Structural stability, mechanical and optoelectronic properties of strain-tuned mixed-halide perovskites CsPbX3-aYa

Abstract

Lead-based all-inorganic metal halide perovskites are of current interest due to their novel properties and potential applications in optoelectronic devices. Controllably strain and mixed-halide compositions are valuable way of tuning the bandgap and improve optoelectronic properties. Here, structure stability, mechanical and optoelectronic properties of strain-tuned mixed-halide CsPbX3-aYa (X, Y =I, Br, Cl; a = 0, 1, 2, 3) are investigated by first-principles calculations. Results show that their structural stability were improved with the increasing of Br or Cl doping concentration. Elastic calculations indicates that these mixed-halide CsPbX3-aYa (X, Y =I, Br, Cl; a = 0, 1, 2, 3) compounds are all mechanically stable and possess superior ductility in the studied range of pressure, which makes them suitable for thin films and flexible solar cells. Moreover, the ductility becomes more excellent as the pressure increases. Electronic properties calculations exhibit that these compounds have similar band structure.
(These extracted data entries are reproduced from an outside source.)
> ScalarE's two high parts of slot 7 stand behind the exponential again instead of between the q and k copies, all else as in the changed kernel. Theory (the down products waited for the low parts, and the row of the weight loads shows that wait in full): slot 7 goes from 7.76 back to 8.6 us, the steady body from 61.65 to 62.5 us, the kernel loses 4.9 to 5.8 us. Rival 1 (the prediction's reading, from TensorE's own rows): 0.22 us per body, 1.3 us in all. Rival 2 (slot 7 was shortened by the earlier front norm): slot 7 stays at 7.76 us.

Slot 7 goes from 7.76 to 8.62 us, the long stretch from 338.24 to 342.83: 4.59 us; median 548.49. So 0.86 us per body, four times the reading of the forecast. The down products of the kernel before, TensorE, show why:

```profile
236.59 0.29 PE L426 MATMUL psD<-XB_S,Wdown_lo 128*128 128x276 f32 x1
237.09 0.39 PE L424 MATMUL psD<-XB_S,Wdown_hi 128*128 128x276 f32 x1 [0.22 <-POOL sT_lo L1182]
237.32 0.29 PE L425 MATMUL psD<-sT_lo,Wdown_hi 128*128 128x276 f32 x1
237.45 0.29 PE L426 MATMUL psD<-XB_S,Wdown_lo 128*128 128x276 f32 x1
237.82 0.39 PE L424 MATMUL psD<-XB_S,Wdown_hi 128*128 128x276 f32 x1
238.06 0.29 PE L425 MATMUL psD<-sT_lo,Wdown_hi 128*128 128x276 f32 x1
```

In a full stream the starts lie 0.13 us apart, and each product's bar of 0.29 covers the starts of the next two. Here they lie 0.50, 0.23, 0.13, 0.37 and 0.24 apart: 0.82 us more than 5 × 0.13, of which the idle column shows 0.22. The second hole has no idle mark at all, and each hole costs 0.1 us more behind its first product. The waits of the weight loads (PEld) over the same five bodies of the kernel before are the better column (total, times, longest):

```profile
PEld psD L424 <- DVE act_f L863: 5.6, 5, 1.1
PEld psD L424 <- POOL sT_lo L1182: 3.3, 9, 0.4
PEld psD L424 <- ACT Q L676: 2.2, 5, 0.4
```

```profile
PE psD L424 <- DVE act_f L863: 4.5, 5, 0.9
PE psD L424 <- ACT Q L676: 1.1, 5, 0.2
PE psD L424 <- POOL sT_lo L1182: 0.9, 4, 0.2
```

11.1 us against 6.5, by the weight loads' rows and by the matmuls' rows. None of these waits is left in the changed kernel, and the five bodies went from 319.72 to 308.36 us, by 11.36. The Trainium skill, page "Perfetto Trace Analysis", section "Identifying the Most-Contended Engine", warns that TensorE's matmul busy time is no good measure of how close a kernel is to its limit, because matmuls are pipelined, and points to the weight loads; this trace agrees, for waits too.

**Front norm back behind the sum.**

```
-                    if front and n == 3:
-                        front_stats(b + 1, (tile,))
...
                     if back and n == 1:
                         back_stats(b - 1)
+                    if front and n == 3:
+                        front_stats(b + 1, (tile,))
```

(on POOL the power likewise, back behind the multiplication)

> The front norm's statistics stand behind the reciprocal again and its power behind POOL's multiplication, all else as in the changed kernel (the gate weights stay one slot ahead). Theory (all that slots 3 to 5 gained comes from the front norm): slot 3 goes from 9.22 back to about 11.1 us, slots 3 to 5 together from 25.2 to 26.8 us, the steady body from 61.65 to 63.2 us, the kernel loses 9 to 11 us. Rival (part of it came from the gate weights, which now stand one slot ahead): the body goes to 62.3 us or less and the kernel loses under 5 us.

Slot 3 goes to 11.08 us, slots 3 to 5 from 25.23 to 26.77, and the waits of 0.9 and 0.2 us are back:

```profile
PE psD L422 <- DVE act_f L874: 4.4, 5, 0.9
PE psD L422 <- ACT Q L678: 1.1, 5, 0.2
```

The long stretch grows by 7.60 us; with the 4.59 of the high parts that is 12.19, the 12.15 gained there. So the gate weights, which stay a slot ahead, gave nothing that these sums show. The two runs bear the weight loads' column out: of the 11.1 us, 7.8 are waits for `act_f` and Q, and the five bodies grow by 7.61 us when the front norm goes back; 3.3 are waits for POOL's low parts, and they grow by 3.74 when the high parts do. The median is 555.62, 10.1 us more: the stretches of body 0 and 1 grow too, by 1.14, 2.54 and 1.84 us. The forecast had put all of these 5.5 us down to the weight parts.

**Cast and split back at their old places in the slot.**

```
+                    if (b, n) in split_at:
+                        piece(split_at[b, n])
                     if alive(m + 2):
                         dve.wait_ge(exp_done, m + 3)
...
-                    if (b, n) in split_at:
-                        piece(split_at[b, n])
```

That is, they are all direct bandgap semiconductors, and the energy gap decreases with increasing pressure, and finally all structures are transformed into metallic phase. Based on the electronic structure, the optical absorption coefficients are calculated, which show that the main absorption region shifts to red light and the absorption capacity enhancement with the increase of pressure, but decreases with the increase of doping concentration of Br or Cl doping.